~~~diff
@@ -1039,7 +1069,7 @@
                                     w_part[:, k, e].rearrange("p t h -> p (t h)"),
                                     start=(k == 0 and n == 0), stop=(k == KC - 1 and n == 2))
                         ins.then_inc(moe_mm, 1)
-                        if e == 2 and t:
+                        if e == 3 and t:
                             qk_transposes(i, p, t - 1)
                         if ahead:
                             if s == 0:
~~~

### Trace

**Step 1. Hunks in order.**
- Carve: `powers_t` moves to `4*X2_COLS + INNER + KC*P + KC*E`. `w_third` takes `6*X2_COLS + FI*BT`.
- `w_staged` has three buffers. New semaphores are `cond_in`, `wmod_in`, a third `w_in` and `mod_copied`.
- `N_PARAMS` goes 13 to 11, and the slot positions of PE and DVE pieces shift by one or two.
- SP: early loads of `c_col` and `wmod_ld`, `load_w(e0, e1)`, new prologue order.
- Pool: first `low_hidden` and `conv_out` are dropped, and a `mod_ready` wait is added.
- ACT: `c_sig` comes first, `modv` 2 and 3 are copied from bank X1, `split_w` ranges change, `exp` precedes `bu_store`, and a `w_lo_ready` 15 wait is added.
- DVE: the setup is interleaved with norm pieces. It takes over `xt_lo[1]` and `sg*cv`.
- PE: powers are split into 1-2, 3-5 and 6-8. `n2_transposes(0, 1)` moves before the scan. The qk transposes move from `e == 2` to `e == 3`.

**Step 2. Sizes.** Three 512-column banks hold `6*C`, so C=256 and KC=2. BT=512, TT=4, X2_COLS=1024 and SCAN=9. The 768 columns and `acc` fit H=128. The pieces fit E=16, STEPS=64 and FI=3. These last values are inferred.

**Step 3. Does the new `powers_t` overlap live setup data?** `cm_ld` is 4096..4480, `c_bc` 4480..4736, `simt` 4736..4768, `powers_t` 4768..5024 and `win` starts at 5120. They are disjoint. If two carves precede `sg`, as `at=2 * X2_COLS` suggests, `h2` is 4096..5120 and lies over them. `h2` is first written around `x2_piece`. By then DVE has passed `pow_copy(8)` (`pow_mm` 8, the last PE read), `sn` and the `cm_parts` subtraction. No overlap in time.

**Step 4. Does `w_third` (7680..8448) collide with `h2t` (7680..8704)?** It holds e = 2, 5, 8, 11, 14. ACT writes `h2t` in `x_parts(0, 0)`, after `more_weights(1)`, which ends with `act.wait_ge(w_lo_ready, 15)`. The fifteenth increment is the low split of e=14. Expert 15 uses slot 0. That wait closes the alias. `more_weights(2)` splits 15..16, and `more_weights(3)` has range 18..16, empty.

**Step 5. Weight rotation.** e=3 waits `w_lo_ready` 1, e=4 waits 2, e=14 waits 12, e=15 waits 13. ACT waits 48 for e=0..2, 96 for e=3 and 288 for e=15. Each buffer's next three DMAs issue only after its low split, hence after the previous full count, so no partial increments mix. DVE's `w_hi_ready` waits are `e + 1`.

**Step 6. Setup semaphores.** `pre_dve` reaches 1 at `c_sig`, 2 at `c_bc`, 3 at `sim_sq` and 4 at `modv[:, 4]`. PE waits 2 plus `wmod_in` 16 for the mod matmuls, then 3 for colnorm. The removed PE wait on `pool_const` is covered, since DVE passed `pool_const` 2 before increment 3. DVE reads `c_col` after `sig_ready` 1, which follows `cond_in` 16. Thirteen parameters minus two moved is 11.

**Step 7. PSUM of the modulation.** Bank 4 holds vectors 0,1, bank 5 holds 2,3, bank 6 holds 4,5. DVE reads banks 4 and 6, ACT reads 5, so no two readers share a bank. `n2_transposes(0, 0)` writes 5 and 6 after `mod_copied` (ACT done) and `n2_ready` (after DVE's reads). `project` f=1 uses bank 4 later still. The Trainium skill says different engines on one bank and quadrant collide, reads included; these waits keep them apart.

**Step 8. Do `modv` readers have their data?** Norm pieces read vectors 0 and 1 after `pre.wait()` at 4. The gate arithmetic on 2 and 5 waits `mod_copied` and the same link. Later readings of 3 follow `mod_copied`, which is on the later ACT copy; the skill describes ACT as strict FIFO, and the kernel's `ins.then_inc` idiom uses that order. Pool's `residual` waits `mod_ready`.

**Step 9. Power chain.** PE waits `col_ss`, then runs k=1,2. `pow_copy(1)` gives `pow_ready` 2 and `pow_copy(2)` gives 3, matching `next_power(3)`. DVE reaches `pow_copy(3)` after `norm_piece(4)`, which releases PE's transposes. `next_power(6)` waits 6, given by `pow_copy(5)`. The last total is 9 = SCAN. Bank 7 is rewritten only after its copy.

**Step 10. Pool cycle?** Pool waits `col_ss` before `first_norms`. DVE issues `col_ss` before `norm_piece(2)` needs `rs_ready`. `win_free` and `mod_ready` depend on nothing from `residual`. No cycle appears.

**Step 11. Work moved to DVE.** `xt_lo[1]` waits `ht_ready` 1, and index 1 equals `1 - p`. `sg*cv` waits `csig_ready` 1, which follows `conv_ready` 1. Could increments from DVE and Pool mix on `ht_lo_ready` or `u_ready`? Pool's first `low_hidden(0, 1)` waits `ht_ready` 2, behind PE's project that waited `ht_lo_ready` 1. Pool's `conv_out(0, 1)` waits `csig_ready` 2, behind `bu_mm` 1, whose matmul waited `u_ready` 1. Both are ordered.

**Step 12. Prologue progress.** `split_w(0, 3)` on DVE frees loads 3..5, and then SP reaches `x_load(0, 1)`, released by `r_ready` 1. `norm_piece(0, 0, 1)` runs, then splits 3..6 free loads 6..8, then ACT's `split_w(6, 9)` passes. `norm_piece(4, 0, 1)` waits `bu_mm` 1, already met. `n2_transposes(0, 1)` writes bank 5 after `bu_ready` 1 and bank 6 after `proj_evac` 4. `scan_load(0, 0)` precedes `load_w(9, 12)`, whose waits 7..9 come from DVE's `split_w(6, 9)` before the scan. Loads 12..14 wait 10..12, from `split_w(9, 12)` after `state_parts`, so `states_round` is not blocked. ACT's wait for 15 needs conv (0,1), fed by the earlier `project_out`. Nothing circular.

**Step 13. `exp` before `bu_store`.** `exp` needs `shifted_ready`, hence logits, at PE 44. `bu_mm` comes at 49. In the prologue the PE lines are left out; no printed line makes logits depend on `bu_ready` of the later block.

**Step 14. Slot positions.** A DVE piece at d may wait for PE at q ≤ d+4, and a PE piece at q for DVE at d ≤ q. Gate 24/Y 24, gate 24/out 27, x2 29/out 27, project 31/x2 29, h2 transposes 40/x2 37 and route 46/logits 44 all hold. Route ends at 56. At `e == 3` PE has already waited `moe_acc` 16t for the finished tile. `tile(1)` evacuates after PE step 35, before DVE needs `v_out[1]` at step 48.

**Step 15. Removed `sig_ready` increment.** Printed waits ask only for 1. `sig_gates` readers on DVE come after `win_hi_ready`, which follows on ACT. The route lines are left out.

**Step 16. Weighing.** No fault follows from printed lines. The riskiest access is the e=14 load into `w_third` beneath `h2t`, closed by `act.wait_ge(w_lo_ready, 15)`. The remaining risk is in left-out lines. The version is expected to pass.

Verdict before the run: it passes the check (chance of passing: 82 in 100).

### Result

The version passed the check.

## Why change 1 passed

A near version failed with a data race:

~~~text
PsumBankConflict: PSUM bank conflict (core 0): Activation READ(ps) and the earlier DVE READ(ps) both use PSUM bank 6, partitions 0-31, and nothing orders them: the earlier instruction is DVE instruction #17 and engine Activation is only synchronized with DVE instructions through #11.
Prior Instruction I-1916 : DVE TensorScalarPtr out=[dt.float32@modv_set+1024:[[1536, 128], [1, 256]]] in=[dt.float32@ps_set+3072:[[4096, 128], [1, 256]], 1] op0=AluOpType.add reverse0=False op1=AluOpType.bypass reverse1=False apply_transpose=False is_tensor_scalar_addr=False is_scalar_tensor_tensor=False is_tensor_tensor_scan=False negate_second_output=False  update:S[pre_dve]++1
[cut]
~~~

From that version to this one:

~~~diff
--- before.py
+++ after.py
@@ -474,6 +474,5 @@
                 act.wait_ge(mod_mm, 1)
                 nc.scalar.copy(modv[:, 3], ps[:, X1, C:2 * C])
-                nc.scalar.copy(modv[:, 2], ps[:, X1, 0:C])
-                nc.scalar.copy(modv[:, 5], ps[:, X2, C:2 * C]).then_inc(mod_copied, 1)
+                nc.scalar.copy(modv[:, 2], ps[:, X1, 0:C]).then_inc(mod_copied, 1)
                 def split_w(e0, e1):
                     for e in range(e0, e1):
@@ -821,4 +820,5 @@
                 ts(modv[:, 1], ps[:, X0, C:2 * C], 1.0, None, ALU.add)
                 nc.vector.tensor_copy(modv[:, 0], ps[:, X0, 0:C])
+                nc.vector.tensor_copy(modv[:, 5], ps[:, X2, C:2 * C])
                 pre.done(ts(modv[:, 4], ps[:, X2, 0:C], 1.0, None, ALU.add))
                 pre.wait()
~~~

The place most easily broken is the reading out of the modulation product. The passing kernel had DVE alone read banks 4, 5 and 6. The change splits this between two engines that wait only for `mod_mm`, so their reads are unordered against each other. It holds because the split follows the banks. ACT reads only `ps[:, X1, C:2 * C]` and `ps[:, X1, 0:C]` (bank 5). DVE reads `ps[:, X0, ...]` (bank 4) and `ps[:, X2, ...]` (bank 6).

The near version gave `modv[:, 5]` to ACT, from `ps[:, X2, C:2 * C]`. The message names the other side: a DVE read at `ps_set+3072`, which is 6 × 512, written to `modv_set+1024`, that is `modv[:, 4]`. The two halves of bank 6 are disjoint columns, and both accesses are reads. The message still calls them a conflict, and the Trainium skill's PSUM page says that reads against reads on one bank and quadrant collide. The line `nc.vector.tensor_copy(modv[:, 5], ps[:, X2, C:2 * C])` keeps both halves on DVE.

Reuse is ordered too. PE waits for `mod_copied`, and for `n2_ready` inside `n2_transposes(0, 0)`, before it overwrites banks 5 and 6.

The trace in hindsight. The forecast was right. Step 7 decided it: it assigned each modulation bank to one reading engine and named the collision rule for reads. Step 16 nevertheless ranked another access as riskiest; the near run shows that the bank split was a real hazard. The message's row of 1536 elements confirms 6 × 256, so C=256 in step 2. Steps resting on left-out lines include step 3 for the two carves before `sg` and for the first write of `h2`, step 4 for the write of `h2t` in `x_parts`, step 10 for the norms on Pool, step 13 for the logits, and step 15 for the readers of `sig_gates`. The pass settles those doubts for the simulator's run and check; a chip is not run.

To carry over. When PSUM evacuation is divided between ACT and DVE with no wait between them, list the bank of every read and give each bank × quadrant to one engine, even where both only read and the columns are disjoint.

◆ ◆ ◆ ◆ ◆

→ Work task
The lines above from the one with "Hunks in order.**" through the one with "values are inferred." are to be duplicated exactly, ends included, with nothing added.

→ Response area
**Step 1. Hunks in order.**
- Carve: `powers_t` moves to `4*X2_COLS + INNER + KC*P + KC*E`. `w_third` takes `6*X2_COLS + FI*BT`.
- `w_staged` has three buffers. New semaphores are `cond_in`, `wmod_in`, a third `w_in` and `mod_copied`.
- `N_PARAMS` goes 13 to 11, and the slot positions of PE and DVE pieces shift by one or two.
- SP: early loads of `c_col` and `wmod_ld`, `load_w(e0, e1)`, new prologue order.
- Pool: first `low_hidden` and `conv_out` are dropped, and a `mod_ready` wait is added.
- ACT: `c_sig` comes first, `modv` 2 and 3 are copied from bank X1, `split_w` ranges change, `exp` precedes `bu_store`, and a `w_lo_ready` 15 wait is added.
- DVE: the setup is interleaved with norm pieces. It takes over `xt_lo[1]` and `sg*cv`.
- PE: powers are split into 1-2, 3-5 and 6-8. `n2_transposes(0, 1)` moves before the scan. The qk transposes move from `e == 2` to `e == 3`.

**Step 2. Sizes.** Three 512-column banks hold `6*C`, so C=256 and KC=2. BT=512, TT=4, X2_COLS=1024 and SCAN=9. The 768 columns and `acc` fit H=128. The pieces fit E=16, STEPS=64 and FI=3. These last values are inferred.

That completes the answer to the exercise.